The US Health and Human Services DOGE team (I guess DOGE still exists in some form) just released a new aggregated, provider-level Medicaid claims database covering January 2018 through December 2024. With this dataset, you can track the monthly claims for each procedure (by HCPCS Code) and provider over time.

Even if the framing around this dataset’s release is partisan—tied to allegations of Medicaid fraud in Minnesota—it is a genuine advance in transparency for the US’s third largest spending program. No doubt this accomplishment required a lot of work on the backend to harmonize countless fragmented datasets into one tidy schema. These data were difficult to access before, and now they are free for anyone to use. Journalists, policy researchers, and companies working in the US healthcare sector will benefit the most, but every taxpayer benefits from added transparency about where their tax dollars go.

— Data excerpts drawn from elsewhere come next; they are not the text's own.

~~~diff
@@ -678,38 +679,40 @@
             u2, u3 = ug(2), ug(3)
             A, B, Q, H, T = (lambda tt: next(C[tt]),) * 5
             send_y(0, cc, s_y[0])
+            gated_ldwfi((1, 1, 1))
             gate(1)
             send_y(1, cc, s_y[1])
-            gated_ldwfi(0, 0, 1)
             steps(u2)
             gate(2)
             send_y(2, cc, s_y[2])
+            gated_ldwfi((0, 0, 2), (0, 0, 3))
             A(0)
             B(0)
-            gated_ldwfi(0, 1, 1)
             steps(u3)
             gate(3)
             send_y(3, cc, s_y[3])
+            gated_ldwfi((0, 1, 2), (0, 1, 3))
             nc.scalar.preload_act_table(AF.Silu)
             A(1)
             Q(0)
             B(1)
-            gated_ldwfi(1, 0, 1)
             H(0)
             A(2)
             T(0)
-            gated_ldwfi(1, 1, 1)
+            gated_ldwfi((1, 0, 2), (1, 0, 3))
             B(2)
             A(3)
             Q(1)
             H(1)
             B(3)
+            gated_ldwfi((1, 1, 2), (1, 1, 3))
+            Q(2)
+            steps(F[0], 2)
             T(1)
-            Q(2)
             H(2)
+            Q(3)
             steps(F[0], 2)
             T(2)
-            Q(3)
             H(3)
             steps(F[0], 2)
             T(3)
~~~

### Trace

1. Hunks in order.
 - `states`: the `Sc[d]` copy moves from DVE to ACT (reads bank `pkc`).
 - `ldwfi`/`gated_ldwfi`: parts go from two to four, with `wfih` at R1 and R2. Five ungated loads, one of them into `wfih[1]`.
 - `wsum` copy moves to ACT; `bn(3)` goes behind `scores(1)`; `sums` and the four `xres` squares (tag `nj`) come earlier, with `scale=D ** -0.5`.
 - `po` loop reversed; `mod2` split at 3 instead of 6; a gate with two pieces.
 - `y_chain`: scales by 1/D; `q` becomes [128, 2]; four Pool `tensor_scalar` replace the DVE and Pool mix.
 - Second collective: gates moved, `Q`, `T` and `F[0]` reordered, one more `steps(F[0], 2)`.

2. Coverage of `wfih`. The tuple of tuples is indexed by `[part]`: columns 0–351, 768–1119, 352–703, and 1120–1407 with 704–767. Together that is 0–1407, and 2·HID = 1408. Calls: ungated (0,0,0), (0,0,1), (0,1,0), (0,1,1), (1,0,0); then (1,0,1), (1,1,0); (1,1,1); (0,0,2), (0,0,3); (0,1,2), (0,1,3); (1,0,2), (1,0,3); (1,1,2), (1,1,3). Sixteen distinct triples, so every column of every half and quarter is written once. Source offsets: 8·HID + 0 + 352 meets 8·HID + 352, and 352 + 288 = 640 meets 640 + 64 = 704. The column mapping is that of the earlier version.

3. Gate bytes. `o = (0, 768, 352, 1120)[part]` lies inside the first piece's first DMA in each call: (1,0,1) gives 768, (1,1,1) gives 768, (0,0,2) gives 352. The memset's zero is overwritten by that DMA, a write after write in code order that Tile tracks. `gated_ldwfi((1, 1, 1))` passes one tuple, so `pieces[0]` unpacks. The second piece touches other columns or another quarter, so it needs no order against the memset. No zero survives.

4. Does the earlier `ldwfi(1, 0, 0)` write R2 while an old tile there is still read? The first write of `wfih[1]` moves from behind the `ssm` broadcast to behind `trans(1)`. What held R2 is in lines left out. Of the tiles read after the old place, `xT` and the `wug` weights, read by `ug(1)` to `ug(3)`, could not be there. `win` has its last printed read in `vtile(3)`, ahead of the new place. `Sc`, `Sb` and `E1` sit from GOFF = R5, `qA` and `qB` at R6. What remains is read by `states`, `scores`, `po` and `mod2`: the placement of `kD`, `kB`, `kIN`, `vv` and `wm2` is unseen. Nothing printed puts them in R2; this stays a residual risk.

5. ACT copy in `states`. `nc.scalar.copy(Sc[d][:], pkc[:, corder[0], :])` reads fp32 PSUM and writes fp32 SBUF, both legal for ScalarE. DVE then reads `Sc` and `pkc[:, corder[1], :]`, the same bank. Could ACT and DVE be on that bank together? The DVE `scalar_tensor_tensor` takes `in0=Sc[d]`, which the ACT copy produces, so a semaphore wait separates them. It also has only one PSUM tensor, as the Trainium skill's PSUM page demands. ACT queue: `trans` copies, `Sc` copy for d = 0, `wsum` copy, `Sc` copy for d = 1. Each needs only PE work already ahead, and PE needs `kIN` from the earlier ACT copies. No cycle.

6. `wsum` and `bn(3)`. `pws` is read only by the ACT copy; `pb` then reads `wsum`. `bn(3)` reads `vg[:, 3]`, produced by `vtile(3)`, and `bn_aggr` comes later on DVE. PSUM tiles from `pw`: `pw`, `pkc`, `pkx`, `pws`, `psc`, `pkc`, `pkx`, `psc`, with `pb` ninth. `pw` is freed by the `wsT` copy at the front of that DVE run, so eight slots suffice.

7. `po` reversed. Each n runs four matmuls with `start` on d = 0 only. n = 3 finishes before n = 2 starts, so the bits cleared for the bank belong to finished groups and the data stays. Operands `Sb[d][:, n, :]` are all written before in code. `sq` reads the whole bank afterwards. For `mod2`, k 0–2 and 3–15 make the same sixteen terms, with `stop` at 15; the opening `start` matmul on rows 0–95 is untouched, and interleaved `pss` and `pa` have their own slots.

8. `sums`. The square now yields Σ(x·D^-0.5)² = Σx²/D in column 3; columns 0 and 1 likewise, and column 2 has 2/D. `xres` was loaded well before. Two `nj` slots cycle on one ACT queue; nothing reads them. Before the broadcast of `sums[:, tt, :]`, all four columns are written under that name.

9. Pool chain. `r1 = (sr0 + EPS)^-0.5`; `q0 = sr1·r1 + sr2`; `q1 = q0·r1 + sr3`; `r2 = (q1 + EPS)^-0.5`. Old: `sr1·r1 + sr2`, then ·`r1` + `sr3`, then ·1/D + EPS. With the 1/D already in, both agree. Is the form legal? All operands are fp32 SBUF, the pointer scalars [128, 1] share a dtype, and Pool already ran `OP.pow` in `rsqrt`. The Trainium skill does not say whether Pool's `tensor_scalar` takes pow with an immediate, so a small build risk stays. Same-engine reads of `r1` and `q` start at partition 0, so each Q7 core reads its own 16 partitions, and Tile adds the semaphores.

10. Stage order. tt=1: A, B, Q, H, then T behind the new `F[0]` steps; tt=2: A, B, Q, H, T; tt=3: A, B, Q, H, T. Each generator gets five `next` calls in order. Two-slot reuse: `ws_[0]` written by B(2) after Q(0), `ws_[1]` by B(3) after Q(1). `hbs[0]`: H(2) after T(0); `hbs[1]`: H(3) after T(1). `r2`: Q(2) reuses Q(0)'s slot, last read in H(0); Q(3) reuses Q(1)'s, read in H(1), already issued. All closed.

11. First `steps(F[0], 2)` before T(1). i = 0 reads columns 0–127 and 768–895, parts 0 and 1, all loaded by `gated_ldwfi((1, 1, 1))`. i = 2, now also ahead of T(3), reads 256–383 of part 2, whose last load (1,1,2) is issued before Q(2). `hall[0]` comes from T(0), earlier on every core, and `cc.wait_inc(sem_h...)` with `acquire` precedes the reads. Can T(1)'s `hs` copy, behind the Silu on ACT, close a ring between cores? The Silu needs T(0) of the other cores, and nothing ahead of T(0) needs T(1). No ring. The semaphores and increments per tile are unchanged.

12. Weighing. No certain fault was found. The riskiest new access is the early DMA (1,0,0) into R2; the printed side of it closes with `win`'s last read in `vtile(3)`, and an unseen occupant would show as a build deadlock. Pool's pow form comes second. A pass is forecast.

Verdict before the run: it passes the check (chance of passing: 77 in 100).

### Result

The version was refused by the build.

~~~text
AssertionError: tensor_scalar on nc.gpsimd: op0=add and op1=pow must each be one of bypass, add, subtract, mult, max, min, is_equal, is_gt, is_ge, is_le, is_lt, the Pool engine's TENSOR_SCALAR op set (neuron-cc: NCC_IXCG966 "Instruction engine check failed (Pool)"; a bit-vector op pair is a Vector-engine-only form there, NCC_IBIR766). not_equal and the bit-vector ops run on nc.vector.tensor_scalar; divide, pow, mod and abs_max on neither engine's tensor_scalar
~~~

I would say there is the potential for these data to be misused to spark witch hunts, but this is more or less the stated purpose for this data release. Per Elon Musk: “Medicaid data has been open sourced, so the level of fraud is easy to identify.” If you go on Twitter, you will find several people have already plugged in the dataset to Claude Code and trumpeted their ASCII tables of providers flagged for potential fraud. Inevitably, some of these providers targeted by public scrutiny for their unusual billing patterns will have perfectly innocent explanations. But if ProPublica is excited about the release of this new dataset, then so am I.